AI-Assisted Physiotherapy for Patients with Non-Specific Low Back Pain: A Systematic Review and Meta-Analysis

Article


Kapil, D., Wang, J., Olawade, D. B. and Vanderbloemen, L. 2025. AI-Assisted Physiotherapy for Patients with Non-Specific Low Back Pain: A Systematic Review and Meta-Analysis. Applied Sciences. 15 (3), p. Art. 1532. https://doi.org/10.3390/app15031532
AuthorsKapil, D., Wang, J., Olawade, D. B. and Vanderbloemen, L.
Abstract

Background: Non-specific low back pain (LBP) is a widespread condition with significant impacts on physical activity, muscle strength, psychological well-being, and economic status. Traditional physiotherapy shows variable efficacy, prompting growing interest in AI-assisted physiotherapy for its potential to offer personalized feedback and multidisciplinary care integration.

Objective: This systematic review and meta-analysis aimed to evaluate AI-assisted physiotherapy’s effectiveness in reducing pain intensity and functional impairment and improving mental health compared to usual physiotherapy.

Method: A comprehensive search strategy was employed across Embase, MEDLINE, Cochrane Library, and Web of Science databases from inception to 30 May 2024. Comparative studies were identified and screened using PICOS criteria. Data extraction involved detailed study characteristics and outcomes, with methodological quality assessed via the Cochrane Risk of Bias tool. Meta-analyses using random-effects models calculated standardized mean differences (SMDs).
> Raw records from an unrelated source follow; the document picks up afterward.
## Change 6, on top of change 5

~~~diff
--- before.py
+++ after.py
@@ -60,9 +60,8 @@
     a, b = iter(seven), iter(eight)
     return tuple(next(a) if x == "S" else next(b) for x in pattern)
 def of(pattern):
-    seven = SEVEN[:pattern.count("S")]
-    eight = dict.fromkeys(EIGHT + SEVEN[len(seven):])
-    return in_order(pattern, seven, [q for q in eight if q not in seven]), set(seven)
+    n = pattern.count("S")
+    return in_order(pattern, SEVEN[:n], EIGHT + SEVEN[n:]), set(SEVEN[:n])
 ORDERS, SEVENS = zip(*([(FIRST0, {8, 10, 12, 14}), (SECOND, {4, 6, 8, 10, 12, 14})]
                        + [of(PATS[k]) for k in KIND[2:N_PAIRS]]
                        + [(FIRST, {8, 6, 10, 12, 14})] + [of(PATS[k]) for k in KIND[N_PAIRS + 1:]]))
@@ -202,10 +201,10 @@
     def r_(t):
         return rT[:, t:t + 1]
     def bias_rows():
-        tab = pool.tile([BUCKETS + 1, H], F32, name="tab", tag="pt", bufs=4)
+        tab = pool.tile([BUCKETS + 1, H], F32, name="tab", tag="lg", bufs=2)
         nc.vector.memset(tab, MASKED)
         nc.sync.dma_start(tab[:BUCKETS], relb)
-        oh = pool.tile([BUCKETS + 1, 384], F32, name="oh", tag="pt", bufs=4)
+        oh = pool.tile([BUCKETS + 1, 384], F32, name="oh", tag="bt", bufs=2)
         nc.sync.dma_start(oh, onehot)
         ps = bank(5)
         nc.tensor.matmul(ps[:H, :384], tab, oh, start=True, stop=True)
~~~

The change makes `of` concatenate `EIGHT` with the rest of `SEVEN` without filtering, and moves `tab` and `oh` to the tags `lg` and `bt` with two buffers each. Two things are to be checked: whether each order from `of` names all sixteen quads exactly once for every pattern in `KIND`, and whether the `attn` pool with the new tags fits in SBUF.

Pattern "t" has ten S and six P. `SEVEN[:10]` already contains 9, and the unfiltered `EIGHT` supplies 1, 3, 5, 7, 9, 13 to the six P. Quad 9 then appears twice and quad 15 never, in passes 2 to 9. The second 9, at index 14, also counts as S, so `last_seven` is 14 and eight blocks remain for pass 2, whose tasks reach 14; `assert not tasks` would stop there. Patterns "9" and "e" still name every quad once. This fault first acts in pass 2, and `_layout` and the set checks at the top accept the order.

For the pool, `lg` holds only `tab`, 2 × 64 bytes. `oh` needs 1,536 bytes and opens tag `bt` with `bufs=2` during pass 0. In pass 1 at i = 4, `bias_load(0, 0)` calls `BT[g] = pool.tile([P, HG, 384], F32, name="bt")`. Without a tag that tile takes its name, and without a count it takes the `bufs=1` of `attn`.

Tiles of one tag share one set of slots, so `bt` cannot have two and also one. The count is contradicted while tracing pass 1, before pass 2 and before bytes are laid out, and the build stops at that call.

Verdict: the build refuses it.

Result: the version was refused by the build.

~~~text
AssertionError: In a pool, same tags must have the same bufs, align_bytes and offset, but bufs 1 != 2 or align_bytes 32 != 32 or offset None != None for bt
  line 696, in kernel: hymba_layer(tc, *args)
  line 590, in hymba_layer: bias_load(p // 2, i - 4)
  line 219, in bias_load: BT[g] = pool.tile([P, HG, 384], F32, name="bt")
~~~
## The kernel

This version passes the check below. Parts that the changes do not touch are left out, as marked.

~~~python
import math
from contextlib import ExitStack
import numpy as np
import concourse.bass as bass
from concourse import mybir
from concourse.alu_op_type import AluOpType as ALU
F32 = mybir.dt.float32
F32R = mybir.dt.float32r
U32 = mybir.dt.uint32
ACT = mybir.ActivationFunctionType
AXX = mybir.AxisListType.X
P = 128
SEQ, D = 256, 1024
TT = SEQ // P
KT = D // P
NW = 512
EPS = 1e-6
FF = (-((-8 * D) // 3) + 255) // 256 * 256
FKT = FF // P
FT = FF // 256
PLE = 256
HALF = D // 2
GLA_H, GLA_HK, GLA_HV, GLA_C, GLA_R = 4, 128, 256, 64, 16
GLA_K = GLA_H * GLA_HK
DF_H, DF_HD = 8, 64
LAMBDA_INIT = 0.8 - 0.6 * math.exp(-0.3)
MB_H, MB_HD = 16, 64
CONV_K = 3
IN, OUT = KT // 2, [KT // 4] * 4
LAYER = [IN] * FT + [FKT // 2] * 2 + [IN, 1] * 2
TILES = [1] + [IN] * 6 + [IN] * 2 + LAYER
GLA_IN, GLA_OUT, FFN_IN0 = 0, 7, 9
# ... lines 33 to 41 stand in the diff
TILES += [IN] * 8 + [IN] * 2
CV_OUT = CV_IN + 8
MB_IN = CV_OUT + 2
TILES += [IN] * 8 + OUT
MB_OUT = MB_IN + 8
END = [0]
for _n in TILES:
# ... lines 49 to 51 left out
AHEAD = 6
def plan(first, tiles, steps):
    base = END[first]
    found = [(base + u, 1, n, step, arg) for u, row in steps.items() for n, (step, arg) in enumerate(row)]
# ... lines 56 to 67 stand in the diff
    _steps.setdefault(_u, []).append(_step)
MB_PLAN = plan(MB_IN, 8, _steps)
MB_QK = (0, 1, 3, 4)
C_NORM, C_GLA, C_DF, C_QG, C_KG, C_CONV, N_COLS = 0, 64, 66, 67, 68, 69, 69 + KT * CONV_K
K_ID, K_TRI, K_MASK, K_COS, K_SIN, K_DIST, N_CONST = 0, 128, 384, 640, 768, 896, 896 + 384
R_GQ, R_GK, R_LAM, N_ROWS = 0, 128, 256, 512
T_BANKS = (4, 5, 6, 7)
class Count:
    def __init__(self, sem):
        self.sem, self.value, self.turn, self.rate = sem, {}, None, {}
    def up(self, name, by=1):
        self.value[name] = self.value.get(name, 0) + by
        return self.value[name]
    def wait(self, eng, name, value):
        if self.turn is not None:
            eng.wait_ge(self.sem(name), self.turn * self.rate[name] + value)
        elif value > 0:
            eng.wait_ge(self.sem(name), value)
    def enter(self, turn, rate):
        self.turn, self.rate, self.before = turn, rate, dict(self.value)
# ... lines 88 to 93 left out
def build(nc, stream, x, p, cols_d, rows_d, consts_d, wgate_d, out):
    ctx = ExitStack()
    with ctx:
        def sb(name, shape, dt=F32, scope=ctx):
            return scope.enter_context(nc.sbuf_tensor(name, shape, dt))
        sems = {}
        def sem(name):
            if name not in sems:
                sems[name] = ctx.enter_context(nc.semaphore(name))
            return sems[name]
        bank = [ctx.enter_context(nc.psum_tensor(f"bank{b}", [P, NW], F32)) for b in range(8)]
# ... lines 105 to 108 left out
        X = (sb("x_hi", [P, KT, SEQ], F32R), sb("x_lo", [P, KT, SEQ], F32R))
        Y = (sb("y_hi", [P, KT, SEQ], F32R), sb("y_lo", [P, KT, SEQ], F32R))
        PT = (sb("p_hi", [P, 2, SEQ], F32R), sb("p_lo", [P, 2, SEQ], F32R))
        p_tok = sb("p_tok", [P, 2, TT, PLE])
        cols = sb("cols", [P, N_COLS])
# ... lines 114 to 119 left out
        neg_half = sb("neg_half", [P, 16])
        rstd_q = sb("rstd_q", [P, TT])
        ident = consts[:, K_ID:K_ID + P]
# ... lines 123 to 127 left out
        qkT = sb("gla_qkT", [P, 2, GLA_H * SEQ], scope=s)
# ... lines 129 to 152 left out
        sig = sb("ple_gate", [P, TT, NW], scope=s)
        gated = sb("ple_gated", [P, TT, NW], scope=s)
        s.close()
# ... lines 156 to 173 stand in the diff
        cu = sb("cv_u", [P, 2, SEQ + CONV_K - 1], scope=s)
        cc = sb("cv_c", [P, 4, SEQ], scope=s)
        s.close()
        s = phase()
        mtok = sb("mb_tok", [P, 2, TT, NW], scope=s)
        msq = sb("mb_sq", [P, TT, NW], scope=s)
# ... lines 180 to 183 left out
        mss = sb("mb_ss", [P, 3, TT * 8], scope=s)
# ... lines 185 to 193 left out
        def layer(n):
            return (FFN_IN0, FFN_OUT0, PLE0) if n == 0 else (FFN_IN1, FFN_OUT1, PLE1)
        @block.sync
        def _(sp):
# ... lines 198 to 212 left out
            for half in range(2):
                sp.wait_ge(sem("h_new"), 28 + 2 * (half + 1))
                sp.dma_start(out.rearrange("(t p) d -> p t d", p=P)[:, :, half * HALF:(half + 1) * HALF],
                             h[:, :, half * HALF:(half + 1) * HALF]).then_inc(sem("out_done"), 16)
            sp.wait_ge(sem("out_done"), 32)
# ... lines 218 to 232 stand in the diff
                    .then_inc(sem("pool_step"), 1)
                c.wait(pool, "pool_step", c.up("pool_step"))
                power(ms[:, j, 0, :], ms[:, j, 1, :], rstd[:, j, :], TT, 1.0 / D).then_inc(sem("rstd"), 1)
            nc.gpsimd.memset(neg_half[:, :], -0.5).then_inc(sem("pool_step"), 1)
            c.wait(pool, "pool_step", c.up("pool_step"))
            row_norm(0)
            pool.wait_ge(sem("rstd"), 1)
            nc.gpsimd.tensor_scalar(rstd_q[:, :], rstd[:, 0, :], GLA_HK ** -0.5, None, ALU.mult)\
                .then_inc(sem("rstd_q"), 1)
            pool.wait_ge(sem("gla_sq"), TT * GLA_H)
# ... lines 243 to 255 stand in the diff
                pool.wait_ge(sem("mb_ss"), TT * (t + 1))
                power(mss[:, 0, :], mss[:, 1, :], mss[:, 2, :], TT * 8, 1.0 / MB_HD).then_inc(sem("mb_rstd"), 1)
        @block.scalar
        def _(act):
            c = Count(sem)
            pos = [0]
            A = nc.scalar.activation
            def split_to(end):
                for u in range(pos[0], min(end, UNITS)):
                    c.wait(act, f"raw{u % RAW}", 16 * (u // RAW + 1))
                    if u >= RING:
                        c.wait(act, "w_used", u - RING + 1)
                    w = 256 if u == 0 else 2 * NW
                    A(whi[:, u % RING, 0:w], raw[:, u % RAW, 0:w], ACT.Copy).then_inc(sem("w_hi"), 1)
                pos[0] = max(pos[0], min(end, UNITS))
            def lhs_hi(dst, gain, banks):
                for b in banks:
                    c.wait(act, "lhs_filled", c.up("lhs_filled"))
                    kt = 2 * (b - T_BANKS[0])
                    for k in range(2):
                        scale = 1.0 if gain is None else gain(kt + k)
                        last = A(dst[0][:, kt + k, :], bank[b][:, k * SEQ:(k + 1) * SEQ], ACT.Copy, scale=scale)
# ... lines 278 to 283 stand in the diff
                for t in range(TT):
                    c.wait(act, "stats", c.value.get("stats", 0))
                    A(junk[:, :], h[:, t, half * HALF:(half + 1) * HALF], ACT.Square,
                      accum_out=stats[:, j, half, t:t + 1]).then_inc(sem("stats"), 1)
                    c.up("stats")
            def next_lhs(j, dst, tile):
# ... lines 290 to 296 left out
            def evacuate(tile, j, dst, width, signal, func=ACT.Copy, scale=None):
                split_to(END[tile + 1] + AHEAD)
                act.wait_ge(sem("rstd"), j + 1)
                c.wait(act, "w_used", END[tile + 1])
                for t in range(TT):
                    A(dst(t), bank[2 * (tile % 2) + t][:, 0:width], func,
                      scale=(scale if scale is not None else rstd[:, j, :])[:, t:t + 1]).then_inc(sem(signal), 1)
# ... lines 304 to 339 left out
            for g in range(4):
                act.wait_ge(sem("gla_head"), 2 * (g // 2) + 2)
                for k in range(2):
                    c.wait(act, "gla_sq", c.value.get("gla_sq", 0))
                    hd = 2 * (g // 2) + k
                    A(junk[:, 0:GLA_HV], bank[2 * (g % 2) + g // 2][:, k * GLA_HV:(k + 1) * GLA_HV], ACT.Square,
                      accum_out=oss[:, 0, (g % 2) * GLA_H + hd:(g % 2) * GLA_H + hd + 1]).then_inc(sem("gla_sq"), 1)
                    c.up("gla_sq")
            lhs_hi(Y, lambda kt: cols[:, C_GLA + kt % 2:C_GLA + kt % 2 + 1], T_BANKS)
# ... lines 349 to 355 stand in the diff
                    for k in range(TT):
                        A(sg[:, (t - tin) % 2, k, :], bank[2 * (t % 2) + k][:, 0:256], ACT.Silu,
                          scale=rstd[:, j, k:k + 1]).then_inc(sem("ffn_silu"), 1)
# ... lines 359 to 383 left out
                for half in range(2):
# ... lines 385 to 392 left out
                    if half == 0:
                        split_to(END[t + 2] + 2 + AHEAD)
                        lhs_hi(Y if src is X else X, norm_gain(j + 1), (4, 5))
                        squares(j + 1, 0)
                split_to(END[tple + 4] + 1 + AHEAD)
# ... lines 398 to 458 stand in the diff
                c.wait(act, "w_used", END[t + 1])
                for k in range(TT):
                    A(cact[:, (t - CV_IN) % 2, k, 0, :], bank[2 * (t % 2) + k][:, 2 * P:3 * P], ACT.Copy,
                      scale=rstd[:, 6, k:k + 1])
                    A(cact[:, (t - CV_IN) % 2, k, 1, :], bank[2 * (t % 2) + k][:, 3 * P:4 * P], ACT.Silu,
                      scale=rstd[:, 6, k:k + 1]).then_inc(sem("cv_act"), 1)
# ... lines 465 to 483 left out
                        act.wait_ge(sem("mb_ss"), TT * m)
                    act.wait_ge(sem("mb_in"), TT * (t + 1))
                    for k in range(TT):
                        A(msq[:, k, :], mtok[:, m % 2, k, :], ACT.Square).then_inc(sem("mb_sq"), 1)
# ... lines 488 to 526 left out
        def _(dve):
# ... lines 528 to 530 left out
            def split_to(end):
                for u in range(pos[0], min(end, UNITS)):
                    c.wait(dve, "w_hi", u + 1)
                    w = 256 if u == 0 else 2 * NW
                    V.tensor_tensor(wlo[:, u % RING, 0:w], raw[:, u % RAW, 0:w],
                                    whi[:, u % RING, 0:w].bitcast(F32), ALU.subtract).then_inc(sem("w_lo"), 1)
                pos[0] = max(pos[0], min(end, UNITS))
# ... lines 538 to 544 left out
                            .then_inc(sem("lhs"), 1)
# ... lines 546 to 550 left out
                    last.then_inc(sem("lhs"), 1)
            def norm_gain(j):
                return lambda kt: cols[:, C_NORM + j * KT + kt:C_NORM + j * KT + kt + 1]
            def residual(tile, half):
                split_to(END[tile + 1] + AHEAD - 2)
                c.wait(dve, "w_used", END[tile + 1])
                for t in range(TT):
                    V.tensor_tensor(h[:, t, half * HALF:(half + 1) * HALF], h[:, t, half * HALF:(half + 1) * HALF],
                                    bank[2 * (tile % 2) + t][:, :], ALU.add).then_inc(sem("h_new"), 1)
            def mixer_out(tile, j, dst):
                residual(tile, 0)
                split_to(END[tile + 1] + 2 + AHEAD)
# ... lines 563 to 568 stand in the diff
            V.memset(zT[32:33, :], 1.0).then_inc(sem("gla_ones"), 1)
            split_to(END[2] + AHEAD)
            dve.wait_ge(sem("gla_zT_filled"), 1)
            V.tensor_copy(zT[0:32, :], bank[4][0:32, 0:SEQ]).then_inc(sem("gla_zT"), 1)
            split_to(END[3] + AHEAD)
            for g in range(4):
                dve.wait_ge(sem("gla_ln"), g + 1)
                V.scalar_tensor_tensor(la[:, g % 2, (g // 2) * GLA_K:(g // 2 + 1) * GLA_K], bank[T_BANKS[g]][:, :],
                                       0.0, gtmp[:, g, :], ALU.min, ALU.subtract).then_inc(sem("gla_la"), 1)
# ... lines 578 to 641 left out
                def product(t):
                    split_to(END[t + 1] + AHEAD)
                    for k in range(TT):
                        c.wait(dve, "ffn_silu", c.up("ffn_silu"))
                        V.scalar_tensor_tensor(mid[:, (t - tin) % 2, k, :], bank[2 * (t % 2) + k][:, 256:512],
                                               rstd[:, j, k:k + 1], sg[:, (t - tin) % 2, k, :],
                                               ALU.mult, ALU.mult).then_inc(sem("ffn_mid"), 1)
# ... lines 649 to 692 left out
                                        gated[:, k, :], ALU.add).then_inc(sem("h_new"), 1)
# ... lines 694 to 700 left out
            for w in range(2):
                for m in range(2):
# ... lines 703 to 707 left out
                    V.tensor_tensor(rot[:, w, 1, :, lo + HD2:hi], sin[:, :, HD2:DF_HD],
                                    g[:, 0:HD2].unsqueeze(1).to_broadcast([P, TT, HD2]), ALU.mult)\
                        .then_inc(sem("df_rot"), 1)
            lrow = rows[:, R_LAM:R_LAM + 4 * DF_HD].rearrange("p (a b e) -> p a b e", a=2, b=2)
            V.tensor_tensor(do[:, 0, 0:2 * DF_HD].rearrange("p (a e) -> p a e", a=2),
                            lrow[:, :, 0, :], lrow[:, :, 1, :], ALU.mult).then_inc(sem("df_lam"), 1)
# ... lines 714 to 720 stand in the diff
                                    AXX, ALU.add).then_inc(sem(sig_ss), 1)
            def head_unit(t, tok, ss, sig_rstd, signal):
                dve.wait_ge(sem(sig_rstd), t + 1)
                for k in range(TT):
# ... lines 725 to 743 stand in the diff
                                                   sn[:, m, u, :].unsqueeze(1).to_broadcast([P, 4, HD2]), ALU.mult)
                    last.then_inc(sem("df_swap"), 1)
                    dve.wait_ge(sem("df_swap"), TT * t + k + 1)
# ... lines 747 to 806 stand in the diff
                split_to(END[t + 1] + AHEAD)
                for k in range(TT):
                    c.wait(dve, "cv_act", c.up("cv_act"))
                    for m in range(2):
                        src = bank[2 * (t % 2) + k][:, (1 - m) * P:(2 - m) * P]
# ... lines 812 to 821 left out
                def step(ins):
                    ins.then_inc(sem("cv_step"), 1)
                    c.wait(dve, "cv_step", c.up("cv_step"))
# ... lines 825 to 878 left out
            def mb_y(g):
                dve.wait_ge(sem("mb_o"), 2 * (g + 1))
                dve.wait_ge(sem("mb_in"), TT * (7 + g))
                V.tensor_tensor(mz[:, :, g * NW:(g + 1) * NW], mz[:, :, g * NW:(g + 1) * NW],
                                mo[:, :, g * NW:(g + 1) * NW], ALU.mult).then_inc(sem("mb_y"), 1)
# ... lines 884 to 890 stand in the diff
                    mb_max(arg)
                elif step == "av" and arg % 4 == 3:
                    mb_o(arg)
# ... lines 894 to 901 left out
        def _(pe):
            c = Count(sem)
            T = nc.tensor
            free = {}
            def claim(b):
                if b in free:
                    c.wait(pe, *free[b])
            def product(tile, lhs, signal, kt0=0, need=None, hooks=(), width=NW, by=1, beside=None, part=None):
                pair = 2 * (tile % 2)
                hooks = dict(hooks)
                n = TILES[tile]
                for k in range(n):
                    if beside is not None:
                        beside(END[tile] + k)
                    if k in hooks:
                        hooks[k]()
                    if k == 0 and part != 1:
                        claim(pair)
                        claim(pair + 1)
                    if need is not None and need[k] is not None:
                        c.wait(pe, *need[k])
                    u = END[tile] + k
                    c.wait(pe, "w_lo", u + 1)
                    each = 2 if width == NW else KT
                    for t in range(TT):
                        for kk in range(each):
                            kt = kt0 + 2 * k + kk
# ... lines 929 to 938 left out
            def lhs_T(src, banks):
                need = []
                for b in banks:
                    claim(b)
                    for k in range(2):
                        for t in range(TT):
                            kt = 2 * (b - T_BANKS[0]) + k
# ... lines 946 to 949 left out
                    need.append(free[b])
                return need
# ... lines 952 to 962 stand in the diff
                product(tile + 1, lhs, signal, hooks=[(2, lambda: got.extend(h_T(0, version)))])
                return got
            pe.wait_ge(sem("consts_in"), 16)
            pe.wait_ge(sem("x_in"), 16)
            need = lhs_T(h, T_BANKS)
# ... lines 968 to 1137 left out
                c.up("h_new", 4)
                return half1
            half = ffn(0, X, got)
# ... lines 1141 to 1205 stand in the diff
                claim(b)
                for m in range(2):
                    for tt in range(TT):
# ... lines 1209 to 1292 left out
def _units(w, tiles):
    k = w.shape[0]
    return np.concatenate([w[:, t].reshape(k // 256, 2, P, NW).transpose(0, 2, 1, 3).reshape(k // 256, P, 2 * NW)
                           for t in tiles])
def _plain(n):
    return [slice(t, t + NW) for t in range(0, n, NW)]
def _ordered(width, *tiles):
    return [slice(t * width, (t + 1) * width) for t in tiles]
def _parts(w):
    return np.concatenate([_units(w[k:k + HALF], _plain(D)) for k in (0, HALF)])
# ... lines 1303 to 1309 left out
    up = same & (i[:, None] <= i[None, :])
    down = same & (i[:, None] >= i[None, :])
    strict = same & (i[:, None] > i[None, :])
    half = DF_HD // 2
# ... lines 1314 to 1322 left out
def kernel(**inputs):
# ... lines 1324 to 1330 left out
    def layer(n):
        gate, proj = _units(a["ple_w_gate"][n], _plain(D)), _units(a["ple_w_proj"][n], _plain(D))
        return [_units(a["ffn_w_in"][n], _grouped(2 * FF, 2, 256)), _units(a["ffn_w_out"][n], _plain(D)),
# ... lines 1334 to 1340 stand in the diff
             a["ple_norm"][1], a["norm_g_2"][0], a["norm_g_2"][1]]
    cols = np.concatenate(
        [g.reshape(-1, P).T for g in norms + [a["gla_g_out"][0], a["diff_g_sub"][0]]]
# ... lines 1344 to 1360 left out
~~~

Results: Eight studies met the inclusion criteria. Compared to usual physiotherapy, AI-assisted physiotherapy did not demonstrate any statistically significant differences in outcomes across the aspects studied, including pain intensity (SMD = −0.2711, 95% CI: −0.5109 to −0.0313, p = 0.267), functional impairment (SMD = −0.2508, 95% CI: −0.5574 to 0.0559, p = 0.1089), and mental health (SMD = −0.0328, 95% CI: −0.1972 to 0.1316, p = 0.6956). These findings indicate that AI-assisted physiotherapy had no demonstrable additional effect compared to usual physiotherapy for patients with LBP. Sensitivity analyses were conducted to address inter-study heterogeneity, confirming the robustness of these results.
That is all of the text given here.